(INSTRUCTIONS FOR THE TASK): With every mark kept, transcribe all of the records.

[Saved data entries]

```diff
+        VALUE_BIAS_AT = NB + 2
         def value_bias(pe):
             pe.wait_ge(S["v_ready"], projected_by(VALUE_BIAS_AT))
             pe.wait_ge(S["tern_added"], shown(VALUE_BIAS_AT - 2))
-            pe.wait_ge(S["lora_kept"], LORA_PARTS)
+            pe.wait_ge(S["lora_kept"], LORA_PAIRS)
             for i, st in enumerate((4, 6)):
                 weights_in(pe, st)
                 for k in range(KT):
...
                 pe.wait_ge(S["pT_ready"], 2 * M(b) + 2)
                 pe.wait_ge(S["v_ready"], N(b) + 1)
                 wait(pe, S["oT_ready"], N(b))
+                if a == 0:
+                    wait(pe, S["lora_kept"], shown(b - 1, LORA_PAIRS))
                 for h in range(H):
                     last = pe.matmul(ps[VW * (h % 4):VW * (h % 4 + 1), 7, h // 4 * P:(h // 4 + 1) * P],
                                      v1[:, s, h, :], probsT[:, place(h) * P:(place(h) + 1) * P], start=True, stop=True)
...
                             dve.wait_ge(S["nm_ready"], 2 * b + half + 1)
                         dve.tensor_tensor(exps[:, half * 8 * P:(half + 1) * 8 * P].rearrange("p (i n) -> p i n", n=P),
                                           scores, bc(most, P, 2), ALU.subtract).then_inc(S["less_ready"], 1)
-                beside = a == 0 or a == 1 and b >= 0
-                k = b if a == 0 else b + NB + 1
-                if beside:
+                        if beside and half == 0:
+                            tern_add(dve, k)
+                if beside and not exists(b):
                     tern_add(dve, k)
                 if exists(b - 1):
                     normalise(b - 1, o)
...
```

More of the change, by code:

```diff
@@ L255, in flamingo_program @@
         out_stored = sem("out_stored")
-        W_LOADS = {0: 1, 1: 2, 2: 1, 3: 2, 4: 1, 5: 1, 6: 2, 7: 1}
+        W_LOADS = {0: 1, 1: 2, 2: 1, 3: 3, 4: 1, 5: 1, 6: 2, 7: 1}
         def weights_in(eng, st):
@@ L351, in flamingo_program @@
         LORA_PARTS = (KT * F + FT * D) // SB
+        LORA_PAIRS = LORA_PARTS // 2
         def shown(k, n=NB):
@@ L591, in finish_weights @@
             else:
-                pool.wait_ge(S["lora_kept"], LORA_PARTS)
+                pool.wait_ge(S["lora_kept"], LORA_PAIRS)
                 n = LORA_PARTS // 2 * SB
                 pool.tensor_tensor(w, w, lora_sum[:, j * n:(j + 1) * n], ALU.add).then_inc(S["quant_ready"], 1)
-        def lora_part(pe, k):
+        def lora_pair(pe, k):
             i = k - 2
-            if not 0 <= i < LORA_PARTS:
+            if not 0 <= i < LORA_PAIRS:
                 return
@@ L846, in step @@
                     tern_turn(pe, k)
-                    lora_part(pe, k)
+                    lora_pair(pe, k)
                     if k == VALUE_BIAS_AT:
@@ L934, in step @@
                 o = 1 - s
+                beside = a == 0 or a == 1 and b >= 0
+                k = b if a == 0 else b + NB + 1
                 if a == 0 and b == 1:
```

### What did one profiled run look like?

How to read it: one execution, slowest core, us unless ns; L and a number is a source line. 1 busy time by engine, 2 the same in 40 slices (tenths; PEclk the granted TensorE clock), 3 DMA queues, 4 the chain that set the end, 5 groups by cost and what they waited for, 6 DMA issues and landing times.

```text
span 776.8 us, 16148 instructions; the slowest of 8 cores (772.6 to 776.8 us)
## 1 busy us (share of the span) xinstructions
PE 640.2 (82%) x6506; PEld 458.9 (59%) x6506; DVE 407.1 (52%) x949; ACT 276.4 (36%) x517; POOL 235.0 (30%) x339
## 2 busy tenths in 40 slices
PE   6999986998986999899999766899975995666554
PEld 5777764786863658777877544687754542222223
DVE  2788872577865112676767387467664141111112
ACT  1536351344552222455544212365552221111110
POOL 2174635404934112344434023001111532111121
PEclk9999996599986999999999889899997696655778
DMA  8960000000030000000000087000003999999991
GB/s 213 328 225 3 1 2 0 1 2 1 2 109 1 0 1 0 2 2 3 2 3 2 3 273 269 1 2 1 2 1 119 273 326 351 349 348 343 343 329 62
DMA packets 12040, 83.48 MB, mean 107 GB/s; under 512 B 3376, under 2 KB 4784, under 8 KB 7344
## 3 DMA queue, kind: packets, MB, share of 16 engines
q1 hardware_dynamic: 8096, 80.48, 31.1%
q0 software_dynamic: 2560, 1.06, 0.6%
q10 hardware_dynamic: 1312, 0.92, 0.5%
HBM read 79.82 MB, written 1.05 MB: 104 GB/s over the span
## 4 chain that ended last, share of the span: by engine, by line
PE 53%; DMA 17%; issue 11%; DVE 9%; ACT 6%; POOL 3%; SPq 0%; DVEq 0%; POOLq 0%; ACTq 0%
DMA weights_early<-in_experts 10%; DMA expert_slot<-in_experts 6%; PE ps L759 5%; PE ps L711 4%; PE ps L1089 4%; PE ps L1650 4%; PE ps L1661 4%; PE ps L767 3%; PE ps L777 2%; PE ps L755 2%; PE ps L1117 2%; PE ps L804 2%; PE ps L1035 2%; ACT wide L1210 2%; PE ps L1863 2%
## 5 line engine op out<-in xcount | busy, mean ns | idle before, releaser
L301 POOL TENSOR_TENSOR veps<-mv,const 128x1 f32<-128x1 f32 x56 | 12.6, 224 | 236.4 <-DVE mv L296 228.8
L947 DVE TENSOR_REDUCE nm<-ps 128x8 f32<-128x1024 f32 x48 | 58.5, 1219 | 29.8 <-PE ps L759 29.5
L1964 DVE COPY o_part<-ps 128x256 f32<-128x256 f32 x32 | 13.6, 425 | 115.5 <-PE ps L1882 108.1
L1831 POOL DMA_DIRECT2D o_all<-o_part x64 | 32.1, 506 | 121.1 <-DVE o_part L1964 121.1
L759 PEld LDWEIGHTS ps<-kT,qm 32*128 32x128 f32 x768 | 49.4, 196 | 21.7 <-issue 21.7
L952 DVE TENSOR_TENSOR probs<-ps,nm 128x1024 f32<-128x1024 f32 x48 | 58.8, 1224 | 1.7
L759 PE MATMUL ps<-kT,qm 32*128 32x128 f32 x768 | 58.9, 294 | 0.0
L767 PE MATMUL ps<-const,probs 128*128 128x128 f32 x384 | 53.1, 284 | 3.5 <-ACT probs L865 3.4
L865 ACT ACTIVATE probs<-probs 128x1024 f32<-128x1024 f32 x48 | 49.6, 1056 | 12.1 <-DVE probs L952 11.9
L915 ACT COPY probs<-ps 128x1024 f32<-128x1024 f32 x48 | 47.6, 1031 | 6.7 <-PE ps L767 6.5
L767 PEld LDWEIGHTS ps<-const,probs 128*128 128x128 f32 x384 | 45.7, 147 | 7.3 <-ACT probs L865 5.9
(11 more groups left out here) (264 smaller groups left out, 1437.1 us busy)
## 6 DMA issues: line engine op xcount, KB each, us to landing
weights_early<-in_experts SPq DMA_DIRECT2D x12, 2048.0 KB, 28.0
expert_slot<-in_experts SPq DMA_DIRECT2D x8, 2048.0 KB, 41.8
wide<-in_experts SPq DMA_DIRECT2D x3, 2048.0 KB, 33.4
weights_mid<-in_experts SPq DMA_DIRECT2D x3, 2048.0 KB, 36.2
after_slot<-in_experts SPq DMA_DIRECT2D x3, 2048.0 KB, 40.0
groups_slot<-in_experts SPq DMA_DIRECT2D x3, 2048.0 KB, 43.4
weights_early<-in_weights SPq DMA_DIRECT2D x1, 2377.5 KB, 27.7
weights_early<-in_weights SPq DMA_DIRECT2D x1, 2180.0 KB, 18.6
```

(SOLUTION TO THIS EXERCISE):
```diff
+        VALUE_BIAS_AT = NB + 2
         def value_bias(pe):
             pe.wait_ge(S["v_ready"], projected_by(VALUE_BIAS_AT))
             pe.wait_ge(S["tern_added"], shown(VALUE_BIAS_AT - 2))
-            pe.wait_ge(S["lora_kept"], LORA_PARTS)
+            pe.wait_ge(S["lora_kept"], LORA_PAIRS)
             for i, st in enumerate((4, 6)):
                 weights_in(pe, st)
                 for k in range(KT):
...
                 pe.wait_ge(S["pT_ready"], 2 * M(b) + 2)
                 pe.wait_ge(S["v_ready"], N(b) + 1)
                 wait(pe, S["oT_ready"], N(b))
+                if a == 0:
+                    wait(pe, S["lora_kept"], shown(b - 1, LORA_PAIRS))
                 for h in range(H):
                     last = pe.matmul(ps[VW * (h % 4):VW * (h % 4 + 1), 7, h // 4 * P:(h // 4 + 1) * P],
                                      v1[:, s, h, :], probsT[:, place(h) * P:(place(h) + 1) * P], start=True, stop=True)
...
                             dve.wait_ge(S["nm_ready"], 2 * b + half + 1)
                         dve.tensor_tensor(exps[:, half * 8 * P:(half + 1) * 8 * P].rearrange("p (i n) -> p i n", n=P),
                                           scores, bc(most, P, 2), ALU.subtract).then_inc(S["less_ready"], 1)
-                beside = a == 0 or a == 1 and b >= 0
-                k = b if a == 0 else b + NB + 1
-                if beside:
+                        if beside and half == 0:
+                            tern_add(dve, k)
+                if beside and not exists(b):
                     tern_add(dve, k)
                 if exists(b - 1):
                     normalise(b - 1, o)
...
```

More of the change, by code:

```diff
@@ L255, in flamingo_program @@
         out_stored = sem("out_stored")
-        W_LOADS = {0: 1, 1: 2, 2: 1, 3: 2, 4: 1, 5: 1, 6: 2, 7: 1}
+        W_LOADS = {0: 1, 1: 2, 2: 1, 3: 3, 4: 1, 5: 1, 6: 2, 7: 1}
         def weights_in(eng, st):
@@ L351, in flamingo_program @@
         LORA_PARTS = (KT * F + FT * D) // SB
+        LORA_PAIRS = LORA_PARTS // 2
         def shown(k, n=NB):
@@ L591, in finish_weights @@
             else:
-                pool.wait_ge(S["lora_kept"], LORA_PARTS)
+                pool.wait_ge(S["lora_kept"], LORA_PAIRS)
                 n = LORA_PARTS // 2 * SB
                 pool.tensor_tensor(w, w, lora_sum[:, j * n:(j + 1) * n], ALU.add).then_inc(S["quant_ready"], 1)
-        def lora_part(pe, k):
+        def lora_pair(pe, k):
             i = k - 2
-            if not 0 <= i < LORA_PARTS:
+            if not 0 <= i < LORA_PAIRS:
                 return
@@ L846, in step @@
                     tern_turn(pe, k)
-                    lora_part(pe, k)
+                    lora_pair(pe, k)
                     if k == VALUE_BIAS_AT:
@@ L934, in step @@
                 o = 1 - s
+                beside = a == 0 or a == 1 and b >= 0
+                k = b if a == 0 else b + NB + 1
                 if a == 0 and b == 1:
```

### What did one profiled run look like?

How to read it: one execution, slowest core, us unless ns; L and a number is a source line. 1 busy time by engine, 2 the same in 40 slices (tenths; PEclk the granted TensorE clock), 3 DMA queues, 4 the chain that set the end, 5 groups by cost and what they waited for, 6 DMA issues and landing times.

```text
span 776.8 us, 16148 instructions; the slowest of 8 cores (772.6 to 776.8 us)
## 1 busy us (share of the span) xinstructions
PE 640.2 (82%) x6506; PEld 458.9 (59%) x6506; DVE 407.1 (52%) x949; ACT 276.4 (36%) x517; POOL 235.0 (30%) x339
## 2 busy tenths in 40 slices
PE   6999986998986999899999766899975995666554
PEld 5777764786863658777877544687754542222223
DVE  2788872577865112676767387467664141111112
ACT  1536351344552222455544212365552221111110
POOL 2174635404934112344434023001111532111121
PEclk9999996599986999999999889899997696655778
DMA  8960000000030000000000087000003999999991
GB/s 213 328 225 3 1 2 0 1 2 1 2 109 1 0 1 0 2 2 3 2 3 2 3 273 269 1 2 1 2 1 119 273 326 351 349 348 343 343 329 62
DMA packets 12040, 83.48 MB, mean 107 GB/s; under 512 B 3376, under 2 KB 4784, under 8 KB 7344
## 3 DMA queue, kind: packets, MB, share of 16 engines
q1 hardware_dynamic: 8096, 80.48, 31.1%
q0 software_dynamic: 2560, 1.06, 0.6%
q10 hardware_dynamic: 1312, 0.92, 0.5%
HBM read 79.82 MB, written 1.05 MB: 104 GB/s over the span
## 4 chain that ended last, share of the span: by engine, by line
PE 53%; DMA 17%; issue 11%; DVE 9%; ACT 6%; POOL 3%; SPq 0%; DVEq 0%; POOLq 0%; ACTq 0%
DMA weights_early<-in_experts 10%; DMA expert_slot<-in_experts 6%; PE ps L759 5%; PE ps L711 4%; PE ps L1089 4%; PE ps L1650 4%; PE ps L1661 4%; PE ps L767 3%; PE ps L777 2%; PE ps L755 2%; PE ps L1117 2%; PE ps L804 2%; PE ps L1035 2%; ACT wide L1210 2%; PE ps L1863 2%
## 5 line engine op out<-in xcount | busy, mean ns | idle before, releaser
L301 POOL TENSOR_TENSOR veps<-mv,const 128x1 f32<-128x1 f32 x56 | 12.6, 224 | 236.4 <-DVE mv L296 228.8
L947 DVE TENSOR_REDUCE nm<-ps 128x8 f32<-128x1024 f32 x48 | 58.5, 1219 | 29.8 <-PE ps L759 29.5
L1964 DVE COPY o_part<-ps 128x256 f32<-128x256 f32 x32 | 13.6, 425 | 115.5 <-PE ps L1882 108.1
L1831 POOL DMA_DIRECT2D o_all<-o_part x64 | 32.1, 506 | 121.1 <-DVE o_part L1964 121.1
L759 PEld LDWEIGHTS ps<-kT,qm 32*128 32x128 f32 x768 | 49.4, 196 | 21.7 <-issue 21.7
L952 DVE TENSOR_TENSOR probs<-ps,nm 128x1024 f32<-128x1024 f32 x48 | 58.8, 1224 | 1.7
L759 PE MATMUL ps<-kT,qm 32*128 32x128 f32 x768 | 58.9, 294 | 0.0
L767 PE MATMUL ps<-const,probs 128*128 128x128 f32 x384 | 53.1, 284 | 3.5 <-ACT probs L865 3.4
L865 ACT ACTIVATE probs<-probs 128x1024 f32<-128x1024 f32 x48 | 49.6, 1056 | 12.1 <-DVE probs L952 11.9
L915 ACT COPY probs<-ps 128x1024 f32<-128x1024 f32 x48 | 47.6, 1031 | 6.7 <-PE ps L767 6.5
L767 PEld LDWEIGHTS ps<-const,probs 128*128 128x128 f32 x384 | 45.7, 147 | 7.3 <-ACT probs L865 5.9
(11 more groups left out here) (264 smaller groups left out, 1437.1 us busy)
## 6 DMA issues: line engine op xcount, KB each, us to landing
weights_early<-in_experts SPq DMA_DIRECT2D x12, 2048.0 KB, 28.0
expert_slot<-in_experts SPq DMA_DIRECT2D x8, 2048.0 KB, 41.8
wide<-in_experts SPq DMA_DIRECT2D x3, 2048.0 KB, 33.4
weights_mid<-in_experts SPq DMA_DIRECT2D x3, 2048.0 KB, 36.2
after_slot<-in_experts SPq DMA_DIRECT2D x3, 2048.0 KB, 40.0
groups_slot<-in_experts SPq DMA_DIRECT2D x3, 2048.0 KB, 43.4
weights_early<-in_weights SPq DMA_DIRECT2D x1, 2377.5 KB, 27.7
weights_early<-in_weights SPq DMA_DIRECT2D x1, 2180.0 KB, 18.6
```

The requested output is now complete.